PROBLEM DETAILS → An acceptable answer contains each line of the material, unchanged.

Top of DATASET RECORDS

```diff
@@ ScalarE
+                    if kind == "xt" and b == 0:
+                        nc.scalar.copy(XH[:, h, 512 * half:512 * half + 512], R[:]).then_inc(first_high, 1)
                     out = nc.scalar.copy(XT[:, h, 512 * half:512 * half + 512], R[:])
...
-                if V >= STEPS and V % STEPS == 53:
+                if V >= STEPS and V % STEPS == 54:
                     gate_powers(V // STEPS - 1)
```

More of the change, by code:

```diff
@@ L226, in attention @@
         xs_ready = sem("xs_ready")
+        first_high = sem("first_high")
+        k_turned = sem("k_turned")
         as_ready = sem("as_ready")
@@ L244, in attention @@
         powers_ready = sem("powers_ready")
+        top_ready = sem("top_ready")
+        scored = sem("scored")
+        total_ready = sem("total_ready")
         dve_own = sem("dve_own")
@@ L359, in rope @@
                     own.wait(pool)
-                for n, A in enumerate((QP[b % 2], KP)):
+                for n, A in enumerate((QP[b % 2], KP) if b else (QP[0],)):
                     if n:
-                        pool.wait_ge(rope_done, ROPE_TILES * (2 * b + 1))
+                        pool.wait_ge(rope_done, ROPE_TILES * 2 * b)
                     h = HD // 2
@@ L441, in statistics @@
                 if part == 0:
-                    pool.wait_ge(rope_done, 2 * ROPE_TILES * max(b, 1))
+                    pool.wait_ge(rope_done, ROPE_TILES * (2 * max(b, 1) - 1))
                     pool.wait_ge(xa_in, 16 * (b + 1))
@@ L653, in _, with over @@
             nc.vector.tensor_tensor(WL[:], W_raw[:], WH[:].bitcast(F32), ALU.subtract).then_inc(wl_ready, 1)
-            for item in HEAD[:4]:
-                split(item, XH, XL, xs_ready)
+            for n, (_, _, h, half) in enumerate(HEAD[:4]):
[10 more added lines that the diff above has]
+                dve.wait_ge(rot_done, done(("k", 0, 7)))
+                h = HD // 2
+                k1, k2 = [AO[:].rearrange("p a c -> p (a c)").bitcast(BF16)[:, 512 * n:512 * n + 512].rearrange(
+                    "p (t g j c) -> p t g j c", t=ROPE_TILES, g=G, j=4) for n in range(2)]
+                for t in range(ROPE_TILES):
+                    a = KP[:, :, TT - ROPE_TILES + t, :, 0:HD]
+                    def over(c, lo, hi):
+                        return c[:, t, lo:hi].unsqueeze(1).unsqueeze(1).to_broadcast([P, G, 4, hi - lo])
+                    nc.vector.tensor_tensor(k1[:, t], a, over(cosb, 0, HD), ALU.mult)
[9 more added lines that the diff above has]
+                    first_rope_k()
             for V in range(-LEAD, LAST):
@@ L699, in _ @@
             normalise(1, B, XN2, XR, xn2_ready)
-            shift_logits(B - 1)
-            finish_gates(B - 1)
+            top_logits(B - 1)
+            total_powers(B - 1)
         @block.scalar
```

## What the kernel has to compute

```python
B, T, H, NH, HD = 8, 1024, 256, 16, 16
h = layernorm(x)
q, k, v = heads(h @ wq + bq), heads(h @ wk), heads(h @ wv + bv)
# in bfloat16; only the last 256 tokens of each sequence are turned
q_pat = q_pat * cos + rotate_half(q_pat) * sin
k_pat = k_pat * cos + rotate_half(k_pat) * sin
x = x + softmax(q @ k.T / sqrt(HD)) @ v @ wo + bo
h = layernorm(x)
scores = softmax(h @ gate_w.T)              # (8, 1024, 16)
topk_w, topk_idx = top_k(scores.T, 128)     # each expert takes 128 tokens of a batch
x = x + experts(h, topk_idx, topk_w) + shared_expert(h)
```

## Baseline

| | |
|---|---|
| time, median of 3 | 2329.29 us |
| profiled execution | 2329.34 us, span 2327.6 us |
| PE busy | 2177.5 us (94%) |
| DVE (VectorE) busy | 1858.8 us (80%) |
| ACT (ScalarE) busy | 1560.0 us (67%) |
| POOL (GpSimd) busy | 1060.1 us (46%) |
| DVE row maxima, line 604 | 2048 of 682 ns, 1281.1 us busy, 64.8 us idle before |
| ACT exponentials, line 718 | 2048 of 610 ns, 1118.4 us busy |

Bottom of DATASET RECORDS

TASK RESPONSE →
```diff
@@ ScalarE
+                    if kind == "xt" and b == 0:
+                        nc.scalar.copy(XH[:, h, 512 * half:512 * half + 512], R[:]).then_inc(first_high, 1)
                     out = nc.scalar.copy(XT[:, h, 512 * half:512 * half + 512], R[:])
...
-                if V >= STEPS and V % STEPS == 53:
+                if V >= STEPS and V % STEPS == 54:
                     gate_powers(V // STEPS - 1)
```

More of the change, by code:

```diff
@@ L226, in attention @@
         xs_ready = sem("xs_ready")
+        first_high = sem("first_high")
+        k_turned = sem("k_turned")
         as_ready = sem("as_ready")
@@ L244, in attention @@
         powers_ready = sem("powers_ready")
+        top_ready = sem("top_ready")
+        scored = sem("scored")
+        total_ready = sem("total_ready")
         dve_own = sem("dve_own")
@@ L359, in rope @@
                     own.wait(pool)
-                for n, A in enumerate((QP[b % 2], KP)):
+                for n, A in enumerate((QP[b % 2], KP) if b else (QP[0],)):
                     if n:
-                        pool.wait_ge(rope_done, ROPE_TILES * (2 * b + 1))
+                        pool.wait_ge(rope_done, ROPE_TILES * 2 * b)
                     h = HD // 2
@@ L441, in statistics @@
                 if part == 0:
-                    pool.wait_ge(rope_done, 2 * ROPE_TILES * max(b, 1))
+                    pool.wait_ge(rope_done, ROPE_TILES * (2 * max(b, 1) - 1))
                     pool.wait_ge(xa_in, 16 * (b + 1))
@@ L653, in _, with over @@
             nc.vector.tensor_tensor(WL[:], W_raw[:], WH[:].bitcast(F32), ALU.subtract).then_inc(wl_ready, 1)
-            for item in HEAD[:4]:
-                split(item, XH, XL, xs_ready)
+            for n, (_, _, h, half) in enumerate(HEAD[:4]):
[10 more added lines that the diff above has]
+                dve.wait_ge(rot_done, done(("k", 0, 7)))
+                h = HD // 2
+                k1, k2 = [AO[:].rearrange("p a c -> p (a c)").bitcast(BF16)[:, 512 * n:512 * n + 512].rearrange(
+                    "p (t g j c) -> p t g j c", t=ROPE_TILES, g=G, j=4) for n in range(2)]
+                for t in range(ROPE_TILES):
+                    a = KP[:, :, TT - ROPE_TILES + t, :, 0:HD]
+                    def over(c, lo, hi):
+                        return c[:, t, lo:hi].unsqueeze(1).unsqueeze(1).to_broadcast([P, G, 4, hi - lo])
+                    nc.vector.tensor_tensor(k1[:, t], a, over(cosb, 0, HD), ALU.mult)
[9 more added lines that the diff above has]
+                    first_rope_k()
             for V in range(-LEAD, LAST):
@@ L699, in _ @@
             normalise(1, B, XN2, XR, xn2_ready)
-            shift_logits(B - 1)
-            finish_gates(B - 1)
+            top_logits(B - 1)
+            total_powers(B - 1)
         @block.scalar
```

## What the kernel has to compute

```python
B, T, H, NH, HD = 8, 1024, 256, 16, 16
h = layernorm(x)
q, k, v = heads(h @ wq + bq), heads(h @ wk), heads(h @ wv + bv)
# in bfloat16; only the last 256 tokens of each sequence are turned
q_pat = q_pat * cos + rotate_half(q_pat) * sin
k_pat = k_pat * cos + rotate_half(k_pat) * sin
x = x + softmax(q @ k.T / sqrt(HD)) @ v @ wo + bo
h = layernorm(x)
scores = softmax(h @ gate_w.T)              # (8, 1024, 16)
topk_w, topk_idx = top_k(scores.T, 128)     # each expert takes 128 tokens of a batch
x = x + experts(h, topk_idx, topk_w) + shared_expert(h)
```

## Baseline

| | |
|---|---|
| time, median of 3 | 2329.29 us |
| profiled execution | 2329.34 us, span 2327.6 us |
| PE busy | 2177.5 us (94%) |
| DVE (VectorE) busy | 1858.8 us (80%) |
| ACT (ScalarE) busy | 1560.0 us (67%) |
| POOL (GpSimd) busy | 1060.1 us (46%) |
| DVE row maxima, line 604 | 2048 of 682 ns, 1281.1 us busy, 64.8 us idle before |
| ACT exponentials, line 718 | 2048 of 610 ns, 1118.4 us busy |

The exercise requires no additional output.